Announcing that he would not be satisfied until Washington became the most beautiful city in the world, he took an active and constructive part in legislation affecting its physical renovation and beautification.
He was the author of the District medical practice act which brought about the suppression of the cruder forms of quackery that had flourished in the national capital, and handled, efficiently and intelligently, the enormous amount of routine legislation on District affairs.
(Jacob Harold Gallinger late a senator from New Hampshire....)
Politics
Gallinger was a strong partisan, and as an orthodox Republican supported high tariff, sound money, and in general those policies which appealed to the financial and industrial interests of the Eastern states.

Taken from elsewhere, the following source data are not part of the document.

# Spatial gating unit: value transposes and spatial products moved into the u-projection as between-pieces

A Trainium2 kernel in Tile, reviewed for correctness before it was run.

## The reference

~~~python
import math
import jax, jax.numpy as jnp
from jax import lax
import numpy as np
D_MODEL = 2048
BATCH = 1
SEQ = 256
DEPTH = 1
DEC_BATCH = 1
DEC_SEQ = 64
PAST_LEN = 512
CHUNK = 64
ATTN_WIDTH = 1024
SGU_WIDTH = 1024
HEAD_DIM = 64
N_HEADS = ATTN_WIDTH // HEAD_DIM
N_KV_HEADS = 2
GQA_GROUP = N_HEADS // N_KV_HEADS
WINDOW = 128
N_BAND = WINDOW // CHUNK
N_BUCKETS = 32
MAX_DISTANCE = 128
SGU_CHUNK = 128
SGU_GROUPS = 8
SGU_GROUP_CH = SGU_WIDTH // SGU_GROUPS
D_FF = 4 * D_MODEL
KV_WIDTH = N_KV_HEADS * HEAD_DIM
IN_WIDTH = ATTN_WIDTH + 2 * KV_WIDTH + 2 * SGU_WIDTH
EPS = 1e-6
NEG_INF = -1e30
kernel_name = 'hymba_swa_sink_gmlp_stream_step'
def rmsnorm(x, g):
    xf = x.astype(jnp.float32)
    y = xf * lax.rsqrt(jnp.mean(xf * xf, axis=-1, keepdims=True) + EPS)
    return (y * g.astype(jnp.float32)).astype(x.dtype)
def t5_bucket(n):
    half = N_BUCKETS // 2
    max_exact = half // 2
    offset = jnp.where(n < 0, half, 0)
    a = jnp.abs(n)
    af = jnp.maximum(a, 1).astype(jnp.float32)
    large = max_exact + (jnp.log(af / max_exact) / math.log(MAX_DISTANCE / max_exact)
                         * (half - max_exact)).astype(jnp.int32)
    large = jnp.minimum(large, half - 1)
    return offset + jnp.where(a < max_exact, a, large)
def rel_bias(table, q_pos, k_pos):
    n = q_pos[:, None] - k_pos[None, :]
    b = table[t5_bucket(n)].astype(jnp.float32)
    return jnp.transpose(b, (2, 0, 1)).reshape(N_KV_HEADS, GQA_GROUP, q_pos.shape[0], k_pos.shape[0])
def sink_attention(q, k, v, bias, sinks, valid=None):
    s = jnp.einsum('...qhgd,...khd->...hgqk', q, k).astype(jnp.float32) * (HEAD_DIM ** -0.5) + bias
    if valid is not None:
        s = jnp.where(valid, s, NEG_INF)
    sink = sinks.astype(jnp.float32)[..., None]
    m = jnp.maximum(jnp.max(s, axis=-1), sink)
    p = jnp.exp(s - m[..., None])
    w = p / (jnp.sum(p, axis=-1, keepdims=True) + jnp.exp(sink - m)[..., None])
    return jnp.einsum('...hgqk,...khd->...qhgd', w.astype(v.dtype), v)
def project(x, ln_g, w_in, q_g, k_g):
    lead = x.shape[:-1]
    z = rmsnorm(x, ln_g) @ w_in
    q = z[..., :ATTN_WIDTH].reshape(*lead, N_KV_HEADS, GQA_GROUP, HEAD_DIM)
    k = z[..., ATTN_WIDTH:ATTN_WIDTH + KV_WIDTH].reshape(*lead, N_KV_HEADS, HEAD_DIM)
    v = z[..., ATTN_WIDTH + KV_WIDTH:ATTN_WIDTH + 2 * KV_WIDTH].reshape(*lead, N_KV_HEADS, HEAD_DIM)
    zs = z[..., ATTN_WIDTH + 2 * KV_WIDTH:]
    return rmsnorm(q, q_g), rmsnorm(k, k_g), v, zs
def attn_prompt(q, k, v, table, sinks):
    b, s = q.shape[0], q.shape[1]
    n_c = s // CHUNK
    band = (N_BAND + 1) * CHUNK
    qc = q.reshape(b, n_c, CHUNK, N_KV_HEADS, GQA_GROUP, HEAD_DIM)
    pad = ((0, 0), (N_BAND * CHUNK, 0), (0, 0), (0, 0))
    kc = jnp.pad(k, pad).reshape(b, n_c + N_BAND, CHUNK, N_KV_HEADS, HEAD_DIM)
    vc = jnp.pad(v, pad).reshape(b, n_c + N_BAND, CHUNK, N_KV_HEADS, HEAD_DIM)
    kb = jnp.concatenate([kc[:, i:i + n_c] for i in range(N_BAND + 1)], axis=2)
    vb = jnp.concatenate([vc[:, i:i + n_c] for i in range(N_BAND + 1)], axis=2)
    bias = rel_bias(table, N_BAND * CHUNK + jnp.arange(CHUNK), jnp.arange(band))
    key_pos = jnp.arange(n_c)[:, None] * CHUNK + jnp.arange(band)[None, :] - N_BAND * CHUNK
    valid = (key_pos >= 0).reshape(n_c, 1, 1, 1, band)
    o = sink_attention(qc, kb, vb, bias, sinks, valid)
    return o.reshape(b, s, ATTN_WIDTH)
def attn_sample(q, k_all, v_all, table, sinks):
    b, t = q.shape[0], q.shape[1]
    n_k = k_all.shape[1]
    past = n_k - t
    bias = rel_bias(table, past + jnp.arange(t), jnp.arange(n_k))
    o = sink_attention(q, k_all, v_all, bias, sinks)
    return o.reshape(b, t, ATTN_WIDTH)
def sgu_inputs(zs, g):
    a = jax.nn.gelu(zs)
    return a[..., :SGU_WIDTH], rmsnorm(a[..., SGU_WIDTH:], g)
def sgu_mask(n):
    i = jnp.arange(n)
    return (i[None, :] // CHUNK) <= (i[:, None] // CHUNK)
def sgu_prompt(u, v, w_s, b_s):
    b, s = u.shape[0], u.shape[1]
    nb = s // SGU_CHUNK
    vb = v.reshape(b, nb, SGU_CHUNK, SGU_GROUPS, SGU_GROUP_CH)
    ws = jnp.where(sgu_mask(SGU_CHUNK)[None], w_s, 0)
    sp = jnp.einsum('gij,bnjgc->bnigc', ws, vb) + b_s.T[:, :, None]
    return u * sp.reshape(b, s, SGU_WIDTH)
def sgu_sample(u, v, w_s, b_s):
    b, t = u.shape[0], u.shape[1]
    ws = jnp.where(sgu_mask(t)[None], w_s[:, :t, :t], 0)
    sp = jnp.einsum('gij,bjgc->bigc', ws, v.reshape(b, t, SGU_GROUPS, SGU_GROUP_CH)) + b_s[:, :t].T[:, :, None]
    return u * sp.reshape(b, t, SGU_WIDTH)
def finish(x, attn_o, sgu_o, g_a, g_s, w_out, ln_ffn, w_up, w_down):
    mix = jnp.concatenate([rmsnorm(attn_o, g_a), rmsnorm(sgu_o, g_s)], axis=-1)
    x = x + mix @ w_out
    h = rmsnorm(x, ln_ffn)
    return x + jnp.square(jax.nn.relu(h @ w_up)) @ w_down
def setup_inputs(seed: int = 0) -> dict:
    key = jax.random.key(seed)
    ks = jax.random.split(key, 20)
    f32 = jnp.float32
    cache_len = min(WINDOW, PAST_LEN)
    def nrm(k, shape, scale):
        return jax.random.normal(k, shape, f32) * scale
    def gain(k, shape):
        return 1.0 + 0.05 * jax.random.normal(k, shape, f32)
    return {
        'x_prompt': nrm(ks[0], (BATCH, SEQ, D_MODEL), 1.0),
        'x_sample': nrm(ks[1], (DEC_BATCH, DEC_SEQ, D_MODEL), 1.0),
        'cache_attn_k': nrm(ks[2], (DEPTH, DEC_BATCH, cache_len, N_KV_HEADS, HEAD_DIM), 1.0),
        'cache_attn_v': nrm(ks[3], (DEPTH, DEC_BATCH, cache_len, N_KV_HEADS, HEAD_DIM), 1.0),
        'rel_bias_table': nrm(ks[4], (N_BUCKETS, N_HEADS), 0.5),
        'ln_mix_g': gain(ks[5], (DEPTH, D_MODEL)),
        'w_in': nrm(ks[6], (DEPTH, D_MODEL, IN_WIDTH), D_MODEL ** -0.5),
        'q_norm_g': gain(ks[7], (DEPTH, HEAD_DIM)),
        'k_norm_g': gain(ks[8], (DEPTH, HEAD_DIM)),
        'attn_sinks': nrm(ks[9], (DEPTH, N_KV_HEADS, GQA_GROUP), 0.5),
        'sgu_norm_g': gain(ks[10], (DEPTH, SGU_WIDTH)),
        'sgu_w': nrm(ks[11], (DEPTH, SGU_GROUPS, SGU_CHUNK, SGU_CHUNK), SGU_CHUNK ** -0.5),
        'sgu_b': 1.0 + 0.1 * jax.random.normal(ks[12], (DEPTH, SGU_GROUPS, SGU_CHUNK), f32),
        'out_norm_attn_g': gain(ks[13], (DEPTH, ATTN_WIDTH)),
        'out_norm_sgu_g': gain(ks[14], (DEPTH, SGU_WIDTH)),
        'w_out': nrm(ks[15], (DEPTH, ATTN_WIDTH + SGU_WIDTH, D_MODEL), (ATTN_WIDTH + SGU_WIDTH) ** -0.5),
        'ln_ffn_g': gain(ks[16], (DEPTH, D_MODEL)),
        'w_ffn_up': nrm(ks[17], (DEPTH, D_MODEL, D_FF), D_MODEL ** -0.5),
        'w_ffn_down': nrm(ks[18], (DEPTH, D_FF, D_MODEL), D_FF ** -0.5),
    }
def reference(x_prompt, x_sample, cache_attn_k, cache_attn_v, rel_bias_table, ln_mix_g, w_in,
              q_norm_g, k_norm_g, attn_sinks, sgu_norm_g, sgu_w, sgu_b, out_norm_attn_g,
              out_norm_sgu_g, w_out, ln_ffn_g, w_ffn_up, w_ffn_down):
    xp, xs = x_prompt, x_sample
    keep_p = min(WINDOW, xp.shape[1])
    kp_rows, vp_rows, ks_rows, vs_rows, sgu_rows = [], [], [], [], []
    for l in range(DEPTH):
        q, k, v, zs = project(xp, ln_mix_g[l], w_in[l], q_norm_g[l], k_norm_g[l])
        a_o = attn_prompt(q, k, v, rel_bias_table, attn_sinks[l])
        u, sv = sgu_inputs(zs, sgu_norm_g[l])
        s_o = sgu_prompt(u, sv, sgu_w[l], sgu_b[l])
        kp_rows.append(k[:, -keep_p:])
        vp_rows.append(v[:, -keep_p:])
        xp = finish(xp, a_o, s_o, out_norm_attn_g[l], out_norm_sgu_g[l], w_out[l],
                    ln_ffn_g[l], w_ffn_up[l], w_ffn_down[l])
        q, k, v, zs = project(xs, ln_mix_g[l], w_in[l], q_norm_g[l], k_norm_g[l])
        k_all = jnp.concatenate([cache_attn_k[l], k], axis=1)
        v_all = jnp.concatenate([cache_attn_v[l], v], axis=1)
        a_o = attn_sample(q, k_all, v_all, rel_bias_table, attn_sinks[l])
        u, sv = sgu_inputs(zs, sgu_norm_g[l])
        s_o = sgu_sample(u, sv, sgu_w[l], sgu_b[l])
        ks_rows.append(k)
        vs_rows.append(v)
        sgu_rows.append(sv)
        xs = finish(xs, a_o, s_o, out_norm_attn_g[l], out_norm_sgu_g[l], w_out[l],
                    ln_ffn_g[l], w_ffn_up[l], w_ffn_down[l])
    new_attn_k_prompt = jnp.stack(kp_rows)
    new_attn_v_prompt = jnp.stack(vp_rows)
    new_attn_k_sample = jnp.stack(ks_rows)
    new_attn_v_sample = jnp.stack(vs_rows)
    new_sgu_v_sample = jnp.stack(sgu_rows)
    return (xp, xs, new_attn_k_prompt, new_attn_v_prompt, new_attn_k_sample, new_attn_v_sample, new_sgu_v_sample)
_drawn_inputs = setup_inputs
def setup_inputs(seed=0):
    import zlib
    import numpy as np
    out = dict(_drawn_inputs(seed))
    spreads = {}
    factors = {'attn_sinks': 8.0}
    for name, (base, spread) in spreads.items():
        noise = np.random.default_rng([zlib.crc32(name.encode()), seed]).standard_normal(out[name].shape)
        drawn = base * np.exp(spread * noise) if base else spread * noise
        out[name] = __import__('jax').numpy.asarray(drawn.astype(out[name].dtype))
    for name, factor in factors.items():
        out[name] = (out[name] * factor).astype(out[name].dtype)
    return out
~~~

Intensely conservative, he had scant interest in most reforms or humanitarian projects. Notable exceptions, however, were prohibition and woman’s suffrage; at the memorial services of January 19, 1919, his junior colleague, Senator Hollis, declared that Gallinger’s support had expedited by several years the adoption of the Eighteenth and Nineteenth Amendments, which by that time seemed assured.
He expressed profound contempt for civil service reform and similar types of “Sunday school politics”.
He was a stickler for senatorial prerogatives, his bitter quarrel with President Harrison over patronage, and, late in life, his successful fight against President Wilson’s nomination of George Rublee for the Federal Trade Commission, being typical of the man.
When the break between the “Old Guard” and “Insurgent” wings of the party developed, Gallinger, truculent and unabashed, took his place with the former group. Burly, pugnacious, self-confident, he was caricatured as the very embodiment of “stand-pattism. ”
He struggled, in season and out, for the establishment of a merchant marine, and in his last years gave ungrudging support to the war policy of the Wilson administration.
Membership
Gallinger was a member of the New Hampshire State House of Representatives, (1872-73), a member of the New Hampshire State Senate, (1878-80).
Personality
Gallinger was a competent parliamentarian and an able, though hardly an outstanding, debater.
Connections
On August 3, 1860, Gallinger married Mary Anna Bailey of Salisbury, New Hampshire.